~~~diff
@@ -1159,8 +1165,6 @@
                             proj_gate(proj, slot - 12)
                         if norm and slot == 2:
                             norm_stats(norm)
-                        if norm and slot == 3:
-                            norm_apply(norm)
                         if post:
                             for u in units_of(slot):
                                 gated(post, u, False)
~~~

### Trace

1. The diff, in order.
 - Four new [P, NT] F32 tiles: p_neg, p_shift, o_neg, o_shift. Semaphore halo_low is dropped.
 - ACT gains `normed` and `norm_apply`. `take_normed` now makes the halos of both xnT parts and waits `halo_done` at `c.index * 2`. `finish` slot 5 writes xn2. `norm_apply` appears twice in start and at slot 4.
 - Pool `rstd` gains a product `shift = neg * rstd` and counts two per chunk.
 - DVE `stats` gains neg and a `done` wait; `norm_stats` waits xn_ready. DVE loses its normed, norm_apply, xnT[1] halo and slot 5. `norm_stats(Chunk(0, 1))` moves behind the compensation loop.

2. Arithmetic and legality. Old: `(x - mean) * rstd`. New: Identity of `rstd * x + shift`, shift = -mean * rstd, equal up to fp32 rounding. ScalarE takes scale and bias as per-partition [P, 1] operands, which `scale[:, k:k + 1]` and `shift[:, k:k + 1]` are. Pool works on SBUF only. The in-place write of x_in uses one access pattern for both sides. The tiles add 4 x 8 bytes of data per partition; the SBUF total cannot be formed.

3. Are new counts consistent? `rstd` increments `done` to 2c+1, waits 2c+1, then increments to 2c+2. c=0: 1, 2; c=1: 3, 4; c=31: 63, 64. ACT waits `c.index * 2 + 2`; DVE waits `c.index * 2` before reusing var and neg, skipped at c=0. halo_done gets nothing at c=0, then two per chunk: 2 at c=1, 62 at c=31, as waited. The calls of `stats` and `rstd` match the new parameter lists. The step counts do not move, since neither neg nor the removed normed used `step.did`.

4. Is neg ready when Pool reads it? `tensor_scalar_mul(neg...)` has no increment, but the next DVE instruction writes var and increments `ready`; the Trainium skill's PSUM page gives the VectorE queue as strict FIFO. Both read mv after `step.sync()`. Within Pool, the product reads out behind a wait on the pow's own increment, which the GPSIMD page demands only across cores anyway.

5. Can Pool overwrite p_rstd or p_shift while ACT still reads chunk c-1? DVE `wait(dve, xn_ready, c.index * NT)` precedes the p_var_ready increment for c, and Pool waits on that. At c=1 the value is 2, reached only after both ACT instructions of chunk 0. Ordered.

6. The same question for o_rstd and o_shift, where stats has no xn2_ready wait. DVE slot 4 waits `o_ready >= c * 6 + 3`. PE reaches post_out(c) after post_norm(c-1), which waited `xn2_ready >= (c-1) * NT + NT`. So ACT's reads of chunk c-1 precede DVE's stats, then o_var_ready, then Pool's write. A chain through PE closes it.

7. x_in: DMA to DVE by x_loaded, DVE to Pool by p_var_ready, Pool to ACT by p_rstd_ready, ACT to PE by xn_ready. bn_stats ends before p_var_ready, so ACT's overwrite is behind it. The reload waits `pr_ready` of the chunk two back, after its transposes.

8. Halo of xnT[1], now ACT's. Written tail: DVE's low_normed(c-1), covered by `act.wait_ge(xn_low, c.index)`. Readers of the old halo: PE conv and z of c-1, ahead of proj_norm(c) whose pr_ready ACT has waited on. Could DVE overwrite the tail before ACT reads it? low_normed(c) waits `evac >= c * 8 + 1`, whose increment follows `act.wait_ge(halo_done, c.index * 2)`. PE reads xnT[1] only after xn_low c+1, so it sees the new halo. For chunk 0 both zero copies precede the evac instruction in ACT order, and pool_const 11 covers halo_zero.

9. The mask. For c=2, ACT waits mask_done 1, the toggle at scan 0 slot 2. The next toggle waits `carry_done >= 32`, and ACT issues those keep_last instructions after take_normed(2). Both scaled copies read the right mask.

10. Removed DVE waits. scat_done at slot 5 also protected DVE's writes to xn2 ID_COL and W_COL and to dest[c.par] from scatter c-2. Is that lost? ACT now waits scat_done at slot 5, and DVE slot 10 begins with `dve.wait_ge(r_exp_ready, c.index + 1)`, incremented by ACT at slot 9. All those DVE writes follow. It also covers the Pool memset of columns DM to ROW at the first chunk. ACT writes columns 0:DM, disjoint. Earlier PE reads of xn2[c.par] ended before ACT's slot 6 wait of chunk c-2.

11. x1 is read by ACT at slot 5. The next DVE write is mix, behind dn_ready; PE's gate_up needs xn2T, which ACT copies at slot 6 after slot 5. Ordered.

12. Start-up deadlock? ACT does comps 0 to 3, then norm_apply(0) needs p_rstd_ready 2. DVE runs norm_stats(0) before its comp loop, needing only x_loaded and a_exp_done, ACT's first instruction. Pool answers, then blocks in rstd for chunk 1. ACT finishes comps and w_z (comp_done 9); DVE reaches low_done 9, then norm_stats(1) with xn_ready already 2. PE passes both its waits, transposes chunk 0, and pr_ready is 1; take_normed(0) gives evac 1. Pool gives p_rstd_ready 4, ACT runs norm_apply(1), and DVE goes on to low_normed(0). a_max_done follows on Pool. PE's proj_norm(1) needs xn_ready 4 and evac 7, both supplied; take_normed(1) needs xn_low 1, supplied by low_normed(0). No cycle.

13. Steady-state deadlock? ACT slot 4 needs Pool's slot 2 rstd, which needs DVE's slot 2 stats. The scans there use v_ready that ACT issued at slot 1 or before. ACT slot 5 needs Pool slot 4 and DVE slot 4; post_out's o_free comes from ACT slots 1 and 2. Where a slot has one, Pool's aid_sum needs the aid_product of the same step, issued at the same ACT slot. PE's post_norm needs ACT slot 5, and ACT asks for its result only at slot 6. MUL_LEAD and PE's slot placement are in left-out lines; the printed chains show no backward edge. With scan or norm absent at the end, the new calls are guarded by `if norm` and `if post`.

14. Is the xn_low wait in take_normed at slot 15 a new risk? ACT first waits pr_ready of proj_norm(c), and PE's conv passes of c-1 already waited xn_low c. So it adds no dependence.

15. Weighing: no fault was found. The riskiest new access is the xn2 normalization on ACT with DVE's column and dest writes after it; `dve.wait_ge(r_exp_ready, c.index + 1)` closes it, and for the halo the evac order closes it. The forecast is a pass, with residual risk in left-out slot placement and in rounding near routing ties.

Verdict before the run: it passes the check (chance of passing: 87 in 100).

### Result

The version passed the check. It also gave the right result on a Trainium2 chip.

○ ○ ○ ○ ○

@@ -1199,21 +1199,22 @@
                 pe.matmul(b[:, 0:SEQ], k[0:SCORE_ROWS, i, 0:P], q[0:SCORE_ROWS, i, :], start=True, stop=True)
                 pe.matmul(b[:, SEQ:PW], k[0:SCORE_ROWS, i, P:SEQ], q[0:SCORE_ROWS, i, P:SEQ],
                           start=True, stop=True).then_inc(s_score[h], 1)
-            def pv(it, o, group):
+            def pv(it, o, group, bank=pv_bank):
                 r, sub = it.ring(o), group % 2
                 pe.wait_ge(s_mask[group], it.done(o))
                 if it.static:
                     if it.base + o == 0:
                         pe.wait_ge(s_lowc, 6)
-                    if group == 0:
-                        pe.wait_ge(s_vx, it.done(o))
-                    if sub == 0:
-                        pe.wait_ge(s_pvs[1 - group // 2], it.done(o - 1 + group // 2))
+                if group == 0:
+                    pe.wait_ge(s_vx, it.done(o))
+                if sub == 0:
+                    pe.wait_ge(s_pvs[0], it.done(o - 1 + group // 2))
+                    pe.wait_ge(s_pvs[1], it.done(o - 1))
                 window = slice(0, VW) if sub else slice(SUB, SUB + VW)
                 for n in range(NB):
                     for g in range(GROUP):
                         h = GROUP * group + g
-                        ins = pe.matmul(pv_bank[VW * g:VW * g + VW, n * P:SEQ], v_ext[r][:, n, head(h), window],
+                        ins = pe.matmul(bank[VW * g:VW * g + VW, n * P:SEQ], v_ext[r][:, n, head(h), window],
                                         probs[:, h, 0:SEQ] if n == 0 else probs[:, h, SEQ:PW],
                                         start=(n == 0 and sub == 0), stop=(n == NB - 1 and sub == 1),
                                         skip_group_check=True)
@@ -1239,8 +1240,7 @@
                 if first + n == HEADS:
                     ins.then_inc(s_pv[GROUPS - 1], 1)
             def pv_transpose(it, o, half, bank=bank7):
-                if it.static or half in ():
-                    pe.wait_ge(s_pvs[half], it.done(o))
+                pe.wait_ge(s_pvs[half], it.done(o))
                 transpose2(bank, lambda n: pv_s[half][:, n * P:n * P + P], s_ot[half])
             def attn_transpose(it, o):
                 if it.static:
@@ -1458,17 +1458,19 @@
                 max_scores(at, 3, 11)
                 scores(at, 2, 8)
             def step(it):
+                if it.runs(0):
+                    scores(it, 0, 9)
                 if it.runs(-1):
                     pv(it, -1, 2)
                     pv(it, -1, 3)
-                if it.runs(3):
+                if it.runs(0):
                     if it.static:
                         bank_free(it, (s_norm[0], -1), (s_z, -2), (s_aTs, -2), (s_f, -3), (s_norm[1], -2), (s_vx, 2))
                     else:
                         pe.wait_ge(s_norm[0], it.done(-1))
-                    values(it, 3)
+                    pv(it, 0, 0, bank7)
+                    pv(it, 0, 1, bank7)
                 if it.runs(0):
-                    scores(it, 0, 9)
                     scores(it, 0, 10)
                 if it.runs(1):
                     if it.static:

○ ○ ○ ○ ○

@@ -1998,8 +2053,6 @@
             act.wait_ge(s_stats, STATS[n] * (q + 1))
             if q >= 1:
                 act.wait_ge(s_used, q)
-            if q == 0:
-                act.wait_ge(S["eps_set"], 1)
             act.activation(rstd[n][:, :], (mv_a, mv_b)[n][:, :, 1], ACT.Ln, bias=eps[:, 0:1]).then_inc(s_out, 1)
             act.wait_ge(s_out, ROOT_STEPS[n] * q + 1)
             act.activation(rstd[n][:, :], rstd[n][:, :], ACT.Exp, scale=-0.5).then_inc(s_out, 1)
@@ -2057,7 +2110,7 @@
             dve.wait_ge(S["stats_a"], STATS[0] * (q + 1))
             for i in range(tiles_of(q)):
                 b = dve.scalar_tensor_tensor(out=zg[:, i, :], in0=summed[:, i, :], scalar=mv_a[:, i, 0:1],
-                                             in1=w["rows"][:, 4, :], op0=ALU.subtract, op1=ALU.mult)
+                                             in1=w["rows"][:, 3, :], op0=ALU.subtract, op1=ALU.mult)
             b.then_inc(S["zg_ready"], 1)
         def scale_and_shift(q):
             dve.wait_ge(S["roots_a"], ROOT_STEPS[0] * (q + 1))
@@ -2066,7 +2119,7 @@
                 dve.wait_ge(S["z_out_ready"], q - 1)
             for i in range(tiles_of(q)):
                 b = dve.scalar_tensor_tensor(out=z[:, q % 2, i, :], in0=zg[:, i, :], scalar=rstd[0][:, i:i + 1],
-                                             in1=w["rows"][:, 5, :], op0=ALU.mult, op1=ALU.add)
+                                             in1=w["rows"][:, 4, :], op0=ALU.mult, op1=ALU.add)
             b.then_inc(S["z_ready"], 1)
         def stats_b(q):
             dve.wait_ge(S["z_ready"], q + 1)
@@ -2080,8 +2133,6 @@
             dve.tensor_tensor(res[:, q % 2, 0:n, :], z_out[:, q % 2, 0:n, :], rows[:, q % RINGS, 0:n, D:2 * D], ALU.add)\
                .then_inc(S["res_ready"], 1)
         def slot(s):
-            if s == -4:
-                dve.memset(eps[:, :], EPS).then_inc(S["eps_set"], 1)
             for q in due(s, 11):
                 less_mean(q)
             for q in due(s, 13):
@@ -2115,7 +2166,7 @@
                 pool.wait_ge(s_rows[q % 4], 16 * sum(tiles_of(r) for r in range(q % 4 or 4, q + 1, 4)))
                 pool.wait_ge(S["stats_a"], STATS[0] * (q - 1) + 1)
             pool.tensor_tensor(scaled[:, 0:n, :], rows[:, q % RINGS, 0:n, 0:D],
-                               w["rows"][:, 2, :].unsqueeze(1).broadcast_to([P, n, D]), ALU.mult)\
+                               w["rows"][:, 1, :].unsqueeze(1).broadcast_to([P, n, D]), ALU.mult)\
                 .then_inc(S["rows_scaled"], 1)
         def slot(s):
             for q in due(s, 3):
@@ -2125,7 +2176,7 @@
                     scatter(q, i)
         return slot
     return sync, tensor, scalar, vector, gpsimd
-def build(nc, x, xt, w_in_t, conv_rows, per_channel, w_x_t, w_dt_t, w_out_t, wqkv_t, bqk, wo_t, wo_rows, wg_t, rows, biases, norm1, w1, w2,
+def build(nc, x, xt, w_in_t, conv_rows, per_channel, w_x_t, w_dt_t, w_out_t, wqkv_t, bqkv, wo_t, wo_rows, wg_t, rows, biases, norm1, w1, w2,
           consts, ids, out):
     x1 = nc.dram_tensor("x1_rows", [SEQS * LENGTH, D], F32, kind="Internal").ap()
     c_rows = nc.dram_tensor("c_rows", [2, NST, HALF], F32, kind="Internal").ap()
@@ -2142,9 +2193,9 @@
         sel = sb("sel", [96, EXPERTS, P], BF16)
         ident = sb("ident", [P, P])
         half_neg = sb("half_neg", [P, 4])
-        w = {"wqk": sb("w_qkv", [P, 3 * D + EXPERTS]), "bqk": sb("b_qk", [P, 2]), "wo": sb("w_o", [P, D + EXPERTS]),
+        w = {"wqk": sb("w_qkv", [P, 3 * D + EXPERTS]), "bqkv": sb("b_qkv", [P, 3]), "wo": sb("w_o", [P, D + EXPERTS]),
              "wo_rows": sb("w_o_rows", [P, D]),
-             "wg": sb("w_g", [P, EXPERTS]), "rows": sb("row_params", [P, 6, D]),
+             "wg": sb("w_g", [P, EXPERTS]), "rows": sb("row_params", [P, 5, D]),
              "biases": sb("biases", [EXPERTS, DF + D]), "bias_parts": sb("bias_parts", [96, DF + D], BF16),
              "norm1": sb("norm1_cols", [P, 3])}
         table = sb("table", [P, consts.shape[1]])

○ ○ ○ ○ ○

| Exercise directions |
Copy out the lines above exactly, beginning at the one that contains "3. Are new counts" and ending at the one that contains "5. Can Pool".

| The completed task |
3. Are new counts consistent? `rstd` increments `done` to 2c+1, waits 2c+1, then increments to 2c+2. c=0: 1, 2; c=1: 3, 4; c=31: 63, 64. ACT waits `c.index * 2 + 2`; DVE waits `c.index * 2` before reusing var and neg, skipped at c=0. halo_done gets nothing at c=0, then two per chunk: 2 at c=1, 62 at c=31, as waited. The calls of `stats` and `rstd` match the new parameter lists. The step counts do not move, since neither neg nor the removed normed used `step.did`.

4. Is neg ready when Pool reads it? `tensor_scalar_mul(neg...)` has no increment, but the next DVE instruction writes var and increments `ready`; the Trainium skill's PSUM page gives the VectorE queue as strict FIFO. Both read mv after `step.sync()`. Within Pool, the product reads out behind a wait on the pow's own increment, which the GPSIMD page demands only across cores anyway.

5. Can Pool overwrite p_rstd or p_shift while ACT still reads chunk c-1? DVE `wait(dve, xn_ready, c.index * NT)` precedes the p_var_ready increment for c, and Pool waits on that. At c=1 the value is 2, reached only after both ACT instructions of chunk 0. Ordered.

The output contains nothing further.